Эта любовь сблизила снова обеих женщин. Лиза по целым утрам сидела в квартире Тобольцева. Его не было дома в эти часы, а Соня уходила на уроки. Лизе только это и нужно было. Она никогда не называла маленького Адей. Ей было отрадно говорить вслух и безнаказанно слова, которые наполняли ее душу, жгли ее губы: «Андрюша, золото мое!.. Счастье!.. Как я люблю тебя!..» Она часто плакала, приникнув лицом к личику малютки. Катерина Федоровна огорчалась.

— Что ты, в самом деле? Точно хоронишь его!

— Это я от зависти, — отвечала Лиза, вытирая слезы.
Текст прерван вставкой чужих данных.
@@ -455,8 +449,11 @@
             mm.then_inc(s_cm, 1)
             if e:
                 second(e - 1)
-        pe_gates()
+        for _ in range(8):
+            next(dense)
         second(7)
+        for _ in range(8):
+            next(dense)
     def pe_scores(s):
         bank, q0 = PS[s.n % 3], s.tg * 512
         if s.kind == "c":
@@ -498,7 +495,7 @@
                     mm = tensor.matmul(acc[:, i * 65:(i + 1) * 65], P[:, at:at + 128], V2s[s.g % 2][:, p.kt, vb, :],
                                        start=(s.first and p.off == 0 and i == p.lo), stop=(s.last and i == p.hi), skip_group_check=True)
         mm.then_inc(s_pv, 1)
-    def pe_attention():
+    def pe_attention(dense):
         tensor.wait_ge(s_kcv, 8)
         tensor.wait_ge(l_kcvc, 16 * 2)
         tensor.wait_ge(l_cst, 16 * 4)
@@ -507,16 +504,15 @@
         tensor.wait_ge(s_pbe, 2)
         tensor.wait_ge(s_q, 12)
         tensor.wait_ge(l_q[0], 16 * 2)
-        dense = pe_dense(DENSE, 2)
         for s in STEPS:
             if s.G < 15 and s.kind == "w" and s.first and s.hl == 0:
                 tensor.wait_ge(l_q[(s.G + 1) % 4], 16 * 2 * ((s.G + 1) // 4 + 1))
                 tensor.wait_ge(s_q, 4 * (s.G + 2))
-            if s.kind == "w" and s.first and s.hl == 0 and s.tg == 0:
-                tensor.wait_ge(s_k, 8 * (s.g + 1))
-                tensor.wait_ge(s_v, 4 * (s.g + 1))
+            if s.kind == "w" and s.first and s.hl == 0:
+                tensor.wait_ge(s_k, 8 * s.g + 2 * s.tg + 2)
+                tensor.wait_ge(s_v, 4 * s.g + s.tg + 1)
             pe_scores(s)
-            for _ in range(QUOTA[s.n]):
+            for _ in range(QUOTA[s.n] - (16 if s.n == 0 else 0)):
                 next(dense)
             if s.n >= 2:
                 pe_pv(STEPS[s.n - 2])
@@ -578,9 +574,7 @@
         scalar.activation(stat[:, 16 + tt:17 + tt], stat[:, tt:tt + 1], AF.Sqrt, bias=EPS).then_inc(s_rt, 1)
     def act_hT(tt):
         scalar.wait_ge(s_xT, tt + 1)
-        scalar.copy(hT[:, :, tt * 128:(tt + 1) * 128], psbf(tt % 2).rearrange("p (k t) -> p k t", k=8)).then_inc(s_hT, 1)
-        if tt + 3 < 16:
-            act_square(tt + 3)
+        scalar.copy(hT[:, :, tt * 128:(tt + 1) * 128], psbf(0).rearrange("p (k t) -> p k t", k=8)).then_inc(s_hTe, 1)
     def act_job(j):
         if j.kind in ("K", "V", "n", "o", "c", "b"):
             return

— Ну, ну! Вот вам и тихоня! Вот вам и монашка! — смеялась дома Фимочка, узнав о рождении племянника. — В мае повенчались, а в октябре Бог сына дал… Ах-тих-ти!..

— Ну, чего ржешь? — сердился Капитон. — Люди повенчались… Кабы так жили?.. По-твоему, венец пустяки?

Он каждый праздник приходил на пирог к куме, часто с дочкой, и очень любил эти визиты. Нередко он заглядывал и по вечерам на чашку чая — поговорить о войне, отвести душу с родным человеком. Судьба Порт-Артура и события в Гулле глубоко потрясали его… Но, как ни мало был наблюдателен Капитон, от него не ускользнула глубокая перемена в душе «сестрицы». Ее равнодушие ко всему в мире в эти последние полтора месяца он объяснял ее болезненным состоянием. Но теперь, когда она снова была цветущей молодой женщиной, с ярким румянцем на щеках, трудно было сваливать на болезнь ее удивительную односторонность. Катерина Федоровна была так страстно поглощена кормлением младенца, что ко всему на свете она оказывалась слепа и глуха. Тобольцев с первых дней заметил, что этот «кусочек мяса» держит всех домашних под гнетом самого жестокого деспотизма. На него шикали и глядели свирепыми глазами, когда Адя спал. На него махали руками и сердились, когда он просил музыки. «Какая тут музыка!.. Адя спит…»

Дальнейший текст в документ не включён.